> [HOW TO COMPLETE THIS TASK]:
Reproduce, with no alteration, the span of lines that begins at the line containing "last, (0, 1))" and ends at the last line of the records, both ends included, and nothing else.

> [AVAILABLE RECORDS]:
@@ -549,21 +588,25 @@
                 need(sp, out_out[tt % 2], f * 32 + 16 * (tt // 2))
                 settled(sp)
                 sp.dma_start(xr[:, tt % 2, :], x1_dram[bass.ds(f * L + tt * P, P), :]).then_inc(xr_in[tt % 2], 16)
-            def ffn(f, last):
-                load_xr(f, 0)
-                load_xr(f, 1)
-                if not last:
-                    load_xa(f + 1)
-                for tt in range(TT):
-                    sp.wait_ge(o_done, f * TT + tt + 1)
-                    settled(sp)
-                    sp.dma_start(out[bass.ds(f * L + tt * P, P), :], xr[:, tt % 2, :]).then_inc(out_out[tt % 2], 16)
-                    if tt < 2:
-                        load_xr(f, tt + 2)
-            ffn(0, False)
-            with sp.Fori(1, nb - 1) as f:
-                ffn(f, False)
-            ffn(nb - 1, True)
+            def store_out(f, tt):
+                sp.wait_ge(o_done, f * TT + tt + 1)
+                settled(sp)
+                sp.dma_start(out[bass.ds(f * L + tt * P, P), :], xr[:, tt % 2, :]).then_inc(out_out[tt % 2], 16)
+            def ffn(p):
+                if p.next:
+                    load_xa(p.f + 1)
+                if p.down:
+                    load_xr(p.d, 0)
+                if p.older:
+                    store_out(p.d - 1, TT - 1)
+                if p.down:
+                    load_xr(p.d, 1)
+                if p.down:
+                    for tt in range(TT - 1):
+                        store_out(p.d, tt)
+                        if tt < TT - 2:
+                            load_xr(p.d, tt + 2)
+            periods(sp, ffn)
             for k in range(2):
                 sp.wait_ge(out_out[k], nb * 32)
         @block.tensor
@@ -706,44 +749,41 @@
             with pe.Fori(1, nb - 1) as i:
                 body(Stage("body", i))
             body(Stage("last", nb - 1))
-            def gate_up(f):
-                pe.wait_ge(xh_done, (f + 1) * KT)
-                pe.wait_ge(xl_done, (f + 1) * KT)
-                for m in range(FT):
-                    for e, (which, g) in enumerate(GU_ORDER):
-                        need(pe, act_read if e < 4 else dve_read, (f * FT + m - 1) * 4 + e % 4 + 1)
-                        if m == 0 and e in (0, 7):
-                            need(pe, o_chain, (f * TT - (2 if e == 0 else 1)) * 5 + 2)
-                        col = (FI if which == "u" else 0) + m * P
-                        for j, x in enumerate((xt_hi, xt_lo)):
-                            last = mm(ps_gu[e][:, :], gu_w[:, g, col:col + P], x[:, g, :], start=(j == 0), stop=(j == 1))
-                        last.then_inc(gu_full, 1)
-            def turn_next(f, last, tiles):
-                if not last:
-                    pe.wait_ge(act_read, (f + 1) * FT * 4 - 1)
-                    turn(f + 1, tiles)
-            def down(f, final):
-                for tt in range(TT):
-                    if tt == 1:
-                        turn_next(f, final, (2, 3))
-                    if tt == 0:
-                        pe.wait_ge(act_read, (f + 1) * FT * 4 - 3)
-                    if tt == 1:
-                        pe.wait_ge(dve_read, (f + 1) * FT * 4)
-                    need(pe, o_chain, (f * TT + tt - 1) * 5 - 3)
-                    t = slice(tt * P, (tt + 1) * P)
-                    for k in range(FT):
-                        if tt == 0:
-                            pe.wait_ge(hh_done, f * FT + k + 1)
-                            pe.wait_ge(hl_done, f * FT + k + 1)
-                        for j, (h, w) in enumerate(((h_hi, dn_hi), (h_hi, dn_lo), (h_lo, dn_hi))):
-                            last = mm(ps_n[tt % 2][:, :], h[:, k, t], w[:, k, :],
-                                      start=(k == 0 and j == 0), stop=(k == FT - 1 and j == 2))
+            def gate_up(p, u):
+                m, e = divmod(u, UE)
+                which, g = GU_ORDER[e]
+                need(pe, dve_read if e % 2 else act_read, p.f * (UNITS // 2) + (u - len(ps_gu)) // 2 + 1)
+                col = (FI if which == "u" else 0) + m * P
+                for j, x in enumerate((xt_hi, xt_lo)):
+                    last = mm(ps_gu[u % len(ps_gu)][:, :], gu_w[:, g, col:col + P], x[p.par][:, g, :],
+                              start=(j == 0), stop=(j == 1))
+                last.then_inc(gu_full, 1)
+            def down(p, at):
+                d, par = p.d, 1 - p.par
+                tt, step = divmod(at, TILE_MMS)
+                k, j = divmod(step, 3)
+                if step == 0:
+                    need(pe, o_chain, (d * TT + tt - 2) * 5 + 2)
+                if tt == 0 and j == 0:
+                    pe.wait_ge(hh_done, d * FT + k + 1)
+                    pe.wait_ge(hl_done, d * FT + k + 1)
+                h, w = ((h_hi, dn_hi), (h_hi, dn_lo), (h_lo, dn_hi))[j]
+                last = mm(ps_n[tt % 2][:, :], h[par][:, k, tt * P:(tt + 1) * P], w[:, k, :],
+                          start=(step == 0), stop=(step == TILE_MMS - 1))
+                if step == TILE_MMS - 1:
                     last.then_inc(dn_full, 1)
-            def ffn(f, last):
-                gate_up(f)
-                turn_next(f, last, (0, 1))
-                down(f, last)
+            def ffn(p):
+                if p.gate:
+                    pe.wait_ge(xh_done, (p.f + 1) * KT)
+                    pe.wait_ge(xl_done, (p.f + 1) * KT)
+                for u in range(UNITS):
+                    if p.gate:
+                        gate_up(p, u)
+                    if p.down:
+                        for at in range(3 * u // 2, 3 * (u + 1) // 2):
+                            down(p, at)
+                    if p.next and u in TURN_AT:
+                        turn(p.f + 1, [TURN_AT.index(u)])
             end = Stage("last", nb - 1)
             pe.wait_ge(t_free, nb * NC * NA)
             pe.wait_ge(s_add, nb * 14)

> [SOLUTION TO THE PROBLEM]:
-                turn_next(f, last, (0, 1))
-                down(f, last)
+            def ffn(p):
+                if p.gate:
+                    pe.wait_ge(xh_done, (p.f + 1) * KT)
+                    pe.wait_ge(xl_done, (p.f + 1) * KT)
+                for u in range(UNITS):
+                    if p.gate:
+                        gate_up(p, u)
+                    if p.down:
+                        for at in range(3 * u // 2, 3 * (u + 1) // 2):
+                            down(p, at)
+                    if p.next and u in TURN_AT:
+                        turn(p.f + 1, [TURN_AT.index(u)])
             end = Stage("last", nb - 1)
             pe.wait_ge(t_free, nb * NC * NA)
             pe.wait_ge(s_add, nb * 14)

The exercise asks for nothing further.